In
computing, a device driver is a computer program that operates or
controls a particular type of device that is attached to a computer. A
driver typically communicates with the device through the computer bus or
communications subsystem to which the hardware connects. When a calling
program invokes a routine in the driver, the driver issues commands to the
device. Once the device sends data back to the driver, the driver may invoke
routines in the original calling program. Drivers are hardware-dependent and
operating-system-specific. They usually provide the interrupt handling
required for any necessary asynchronous time-dependent hardware interface.
Purpose
A device driver simplifies
programming by acting as translator between a hardware device and the
applications or operating systems that use it. Programmers can write the
higher-level application code independently of whatever specific hardware
the end-user is using. Physical layers communicate with specific device
instances. For example, a serial port needs to handle standard communication
protocols such as XON/XOFF that are common for all serial port hardware.

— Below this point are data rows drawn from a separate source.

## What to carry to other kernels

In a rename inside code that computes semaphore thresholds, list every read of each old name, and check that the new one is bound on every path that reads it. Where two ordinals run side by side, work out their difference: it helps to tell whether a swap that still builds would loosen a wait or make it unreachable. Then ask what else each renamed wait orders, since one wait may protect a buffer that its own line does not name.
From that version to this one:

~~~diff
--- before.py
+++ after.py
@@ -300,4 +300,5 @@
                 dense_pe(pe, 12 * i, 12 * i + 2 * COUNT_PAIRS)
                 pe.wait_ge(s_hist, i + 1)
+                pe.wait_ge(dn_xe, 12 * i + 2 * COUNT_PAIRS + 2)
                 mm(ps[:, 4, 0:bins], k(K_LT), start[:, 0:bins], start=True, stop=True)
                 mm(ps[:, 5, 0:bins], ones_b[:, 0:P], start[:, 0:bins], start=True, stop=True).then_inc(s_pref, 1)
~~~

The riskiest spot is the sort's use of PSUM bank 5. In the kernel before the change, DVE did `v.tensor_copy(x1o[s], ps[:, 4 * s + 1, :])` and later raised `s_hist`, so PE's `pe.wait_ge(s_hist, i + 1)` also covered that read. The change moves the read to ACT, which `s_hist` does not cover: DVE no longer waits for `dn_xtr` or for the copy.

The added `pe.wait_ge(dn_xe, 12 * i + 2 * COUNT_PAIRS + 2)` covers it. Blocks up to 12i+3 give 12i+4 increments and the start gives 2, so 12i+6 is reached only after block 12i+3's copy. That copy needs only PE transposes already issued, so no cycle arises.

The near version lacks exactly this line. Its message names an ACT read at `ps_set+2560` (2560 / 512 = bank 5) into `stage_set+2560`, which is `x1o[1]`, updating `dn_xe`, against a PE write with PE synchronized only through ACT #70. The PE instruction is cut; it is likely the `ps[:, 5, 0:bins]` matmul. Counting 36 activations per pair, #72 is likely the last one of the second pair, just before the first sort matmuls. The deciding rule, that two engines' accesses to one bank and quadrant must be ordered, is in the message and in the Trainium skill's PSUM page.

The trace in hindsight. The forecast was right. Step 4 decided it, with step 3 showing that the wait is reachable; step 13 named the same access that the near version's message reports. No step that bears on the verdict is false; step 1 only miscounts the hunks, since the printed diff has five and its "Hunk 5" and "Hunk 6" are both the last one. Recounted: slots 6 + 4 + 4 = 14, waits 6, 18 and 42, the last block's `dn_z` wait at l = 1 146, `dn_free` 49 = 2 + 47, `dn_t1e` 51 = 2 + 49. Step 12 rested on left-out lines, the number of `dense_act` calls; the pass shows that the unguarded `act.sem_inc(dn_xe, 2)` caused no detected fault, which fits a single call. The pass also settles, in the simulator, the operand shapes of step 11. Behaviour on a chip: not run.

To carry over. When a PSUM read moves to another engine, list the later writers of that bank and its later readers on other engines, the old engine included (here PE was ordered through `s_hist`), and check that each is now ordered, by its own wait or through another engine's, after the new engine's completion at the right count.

This would be managed by a serial port logical layer. However, the physical
layer needs to communicate with a particular serial port chip. 16550 UART
hardware differs from PL-011. The physical layer addresses these
chip-specific variations. Conventionally, OS requests go to the logical
layer first. In turn, the logical layer calls upon the physical layer to
implement OS requests in terms understandable by the hardware. Conversely,
when a hardware device needs to respond to the OS, it uses the physical
layer to speak to the logical layer.
In Linux environments, programmers
can build device drivers either as parts of the kernel or separately as
loadable modules. Makedev includes a list of the devices in Linux: ttyS
(terminal), lp (parallel port), hd (disk), loop (loopback disk device),
sound (these include mixer, sequencer, dsp, and audio)...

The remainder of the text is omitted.